Saved data entries:
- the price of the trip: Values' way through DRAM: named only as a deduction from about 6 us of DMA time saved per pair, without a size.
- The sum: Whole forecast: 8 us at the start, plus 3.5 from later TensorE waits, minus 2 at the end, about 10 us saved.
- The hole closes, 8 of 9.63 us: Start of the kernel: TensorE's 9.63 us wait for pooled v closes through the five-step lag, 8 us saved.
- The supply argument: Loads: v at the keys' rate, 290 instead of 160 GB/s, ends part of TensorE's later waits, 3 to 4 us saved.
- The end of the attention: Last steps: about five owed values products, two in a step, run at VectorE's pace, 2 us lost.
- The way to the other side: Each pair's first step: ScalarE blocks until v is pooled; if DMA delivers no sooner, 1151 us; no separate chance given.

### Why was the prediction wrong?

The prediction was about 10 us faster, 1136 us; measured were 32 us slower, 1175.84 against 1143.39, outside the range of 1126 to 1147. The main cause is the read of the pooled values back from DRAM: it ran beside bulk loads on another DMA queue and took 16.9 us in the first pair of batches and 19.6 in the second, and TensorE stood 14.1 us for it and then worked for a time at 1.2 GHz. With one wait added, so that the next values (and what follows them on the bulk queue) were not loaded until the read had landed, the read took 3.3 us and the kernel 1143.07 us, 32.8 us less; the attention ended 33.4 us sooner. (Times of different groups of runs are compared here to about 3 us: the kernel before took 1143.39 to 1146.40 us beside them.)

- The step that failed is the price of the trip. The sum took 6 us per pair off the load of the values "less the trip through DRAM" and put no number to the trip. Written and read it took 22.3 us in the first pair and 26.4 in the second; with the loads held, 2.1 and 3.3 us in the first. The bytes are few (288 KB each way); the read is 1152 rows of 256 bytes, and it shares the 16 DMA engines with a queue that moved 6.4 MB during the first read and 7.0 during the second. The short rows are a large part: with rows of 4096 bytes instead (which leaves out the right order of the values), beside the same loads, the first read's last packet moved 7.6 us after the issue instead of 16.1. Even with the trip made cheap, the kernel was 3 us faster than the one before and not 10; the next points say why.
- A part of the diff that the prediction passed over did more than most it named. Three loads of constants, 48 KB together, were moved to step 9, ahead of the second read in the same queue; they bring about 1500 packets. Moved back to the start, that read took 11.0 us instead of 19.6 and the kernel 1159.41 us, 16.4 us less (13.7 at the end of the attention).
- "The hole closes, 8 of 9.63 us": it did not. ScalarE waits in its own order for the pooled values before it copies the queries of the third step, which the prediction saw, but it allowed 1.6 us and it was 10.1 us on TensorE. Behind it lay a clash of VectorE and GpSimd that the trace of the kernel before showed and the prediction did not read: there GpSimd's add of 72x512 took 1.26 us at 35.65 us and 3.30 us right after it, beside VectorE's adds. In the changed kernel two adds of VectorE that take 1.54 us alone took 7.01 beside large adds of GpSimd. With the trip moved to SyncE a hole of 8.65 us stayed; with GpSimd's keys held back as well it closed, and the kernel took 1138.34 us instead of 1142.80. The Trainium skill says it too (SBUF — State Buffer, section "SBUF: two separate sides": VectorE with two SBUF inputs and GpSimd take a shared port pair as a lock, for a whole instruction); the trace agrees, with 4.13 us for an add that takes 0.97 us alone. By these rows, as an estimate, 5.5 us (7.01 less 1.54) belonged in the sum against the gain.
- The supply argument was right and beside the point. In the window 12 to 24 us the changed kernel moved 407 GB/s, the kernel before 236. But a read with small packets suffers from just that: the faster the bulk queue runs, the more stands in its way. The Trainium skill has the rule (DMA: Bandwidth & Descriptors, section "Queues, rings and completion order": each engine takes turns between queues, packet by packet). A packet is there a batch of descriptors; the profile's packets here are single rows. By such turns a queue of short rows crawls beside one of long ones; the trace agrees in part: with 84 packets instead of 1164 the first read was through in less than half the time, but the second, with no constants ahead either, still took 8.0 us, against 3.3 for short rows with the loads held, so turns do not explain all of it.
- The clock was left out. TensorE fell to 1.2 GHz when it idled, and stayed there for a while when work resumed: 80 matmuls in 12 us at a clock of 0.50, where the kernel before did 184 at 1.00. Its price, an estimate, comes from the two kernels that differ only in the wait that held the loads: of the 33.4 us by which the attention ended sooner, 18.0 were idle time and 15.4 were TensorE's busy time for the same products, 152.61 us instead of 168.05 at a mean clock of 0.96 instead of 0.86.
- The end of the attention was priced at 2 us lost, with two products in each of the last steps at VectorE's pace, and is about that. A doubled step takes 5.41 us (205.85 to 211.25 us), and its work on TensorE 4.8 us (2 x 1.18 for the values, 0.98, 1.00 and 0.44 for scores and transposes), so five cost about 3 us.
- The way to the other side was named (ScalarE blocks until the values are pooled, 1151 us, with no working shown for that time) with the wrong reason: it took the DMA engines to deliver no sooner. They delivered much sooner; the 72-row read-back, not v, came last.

DIRECTIONS FOR THIS TASK – The reply should restate the records above in full, character for character.

RESPONSE BELOW –
- the price of the trip: Values' way through DRAM: named only as a deduction from about 6 us of DMA time saved per pair, without a size.
- The sum: Whole forecast: 8 us at the start, plus 3.5 from later TensorE waits, minus 2 at the end, about 10 us saved.
- The hole closes, 8 of 9.63 us: Start of the kernel: TensorE's 9.63 us wait for pooled v closes through the five-step lag, 8 us saved.
- The supply argument: Loads: v at the keys' rate, 290 instead of 160 GB/s, ends part of TensorE's later waits, 3 to 4 us saved.
- The end of the attention: Last steps: about five owed values products, two in a step, run at VectorE's pace, 2 us lost.
- The way to the other side: Each pair's first step: ScalarE blocks until v is pooled; if DMA delivers no sooner, 1151 us; no separate chance given.

### Why was the prediction wrong?

The prediction was about 10 us faster, 1136 us; measured were 32 us slower, 1175.84 against 1143.39, outside the range of 1126 to 1147. The main cause is the read of the pooled values back from DRAM: it ran beside bulk loads on another DMA queue and took 16.9 us in the first pair of batches and 19.6 in the second, and TensorE stood 14.1 us for it and then worked for a time at 1.2 GHz. With one wait added, so that the next values (and what follows them on the bulk queue) were not loaded until the read had landed, the read took 3.3 us and the kernel 1143.07 us, 32.8 us less; the attention ended 33.4 us sooner. (Times of different groups of runs are compared here to about 3 us: the kernel before took 1143.39 to 1146.40 us beside them.)

- The step that failed is the price of the trip. The sum took 6 us per pair off the load of the values "less the trip through DRAM" and put no number to the trip. Written and read it took 22.3 us in the first pair and 26.4 in the second; with the loads held, 2.1 and 3.3 us in the first. The bytes are few (288 KB each way); the read is 1152 rows of 256 bytes, and it shares the 16 DMA engines with a queue that moved 6.4 MB during the first read and 7.0 during the second. The short rows are a large part: with rows of 4096 bytes instead (which leaves out the right order of the values), beside the same loads, the first read's last packet moved 7.6 us after the issue instead of 16.1. Even with the trip made cheap, the kernel was 3 us faster than the one before and not 10; the next points say why.
- A part of the diff that the prediction passed over did more than most it named. Three loads of constants, 48 KB together, were moved to step 9, ahead of the second read in the same queue; they bring about 1500 packets. Moved back to the start, that read took 11.0 us instead of 19.6 and the kernel 1159.41 us, 16.4 us less (13.7 at the end of the attention).
- "The hole closes, 8 of 9.63 us": it did not. ScalarE waits in its own order for the pooled values before it copies the queries of the third step, which the prediction saw, but it allowed 1.6 us and it was 10.1 us on TensorE. Behind it lay a clash of VectorE and GpSimd that the trace of the kernel before showed and the prediction did not read: there GpSimd's add of 72x512 took 1.26 us at 35.65 us and 3.30 us right after it, beside VectorE's adds. In the changed kernel two adds of VectorE that take 1.54 us alone took 7.01 beside large adds of GpSimd. With the trip moved to SyncE a hole of 8.65 us stayed; with GpSimd's keys held back as well it closed, and the kernel took 1138.34 us instead of 1142.80. The Trainium skill says it too (SBUF — State Buffer, section "SBUF: two separate sides": VectorE with two SBUF inputs and GpSimd take a shared port pair as a lock, for a whole instruction); the trace agrees, with 4.13 us for an add that takes 0.97 us alone. By these rows, as an estimate, 5.5 us (7.01 less 1.54) belonged in the sum against the gain.
- The supply argument was right and beside the point. In the window 12 to 24 us the changed kernel moved 407 GB/s, the kernel before 236. But a read with small packets suffers from just that: the faster the bulk queue runs, the more stands in its way. The Trainium skill has the rule (DMA: Bandwidth & Descriptors, section "Queues, rings and completion order": each engine takes turns between queues, packet by packet). A packet is there a batch of descriptors; the profile's packets here are single rows. By such turns a queue of short rows crawls beside one of long ones; the trace agrees in part: with 84 packets instead of 1164 the first read was through in less than half the time, but the second, with no constants ahead either, still took 8.0 us, against 3.3 for short rows with the loads held, so turns do not explain all of it.
- The clock was left out. TensorE fell to 1.2 GHz when it idled, and stayed there for a while when work resumed: 80 matmuls in 12 us at a clock of 0.50, where the kernel before did 184 at 1.00. Its price, an estimate, comes from the two kernels that differ only in the wait that held the loads: of the 33.4 us by which the attention ended sooner, 18.0 were idle time and 15.4 were TensorE's busy time for the same products, 152.61 us instead of 168.05 at a mean clock of 0.96 instead of 0.86.
- The end of the attention was priced at 2 us lost, with two products in each of the last steps at VectorE's pace, and is about that. A doubled step takes 5.41 us (205.85 to 211.25 us), and its work on TensorE 4.8 us (2 x 1.18 for the values, 0.98, 1.00 and 0.44 for scores and transposes), so five cost about 3 us.
- The way to the other side was named (ScalarE blocks until the values are pooled, 1151 us, with no working shown for that time) with the wrong reason: it took the DMA engines to deliver no sooner. They delivered much sooner; the 72-row read-back, not v, came last.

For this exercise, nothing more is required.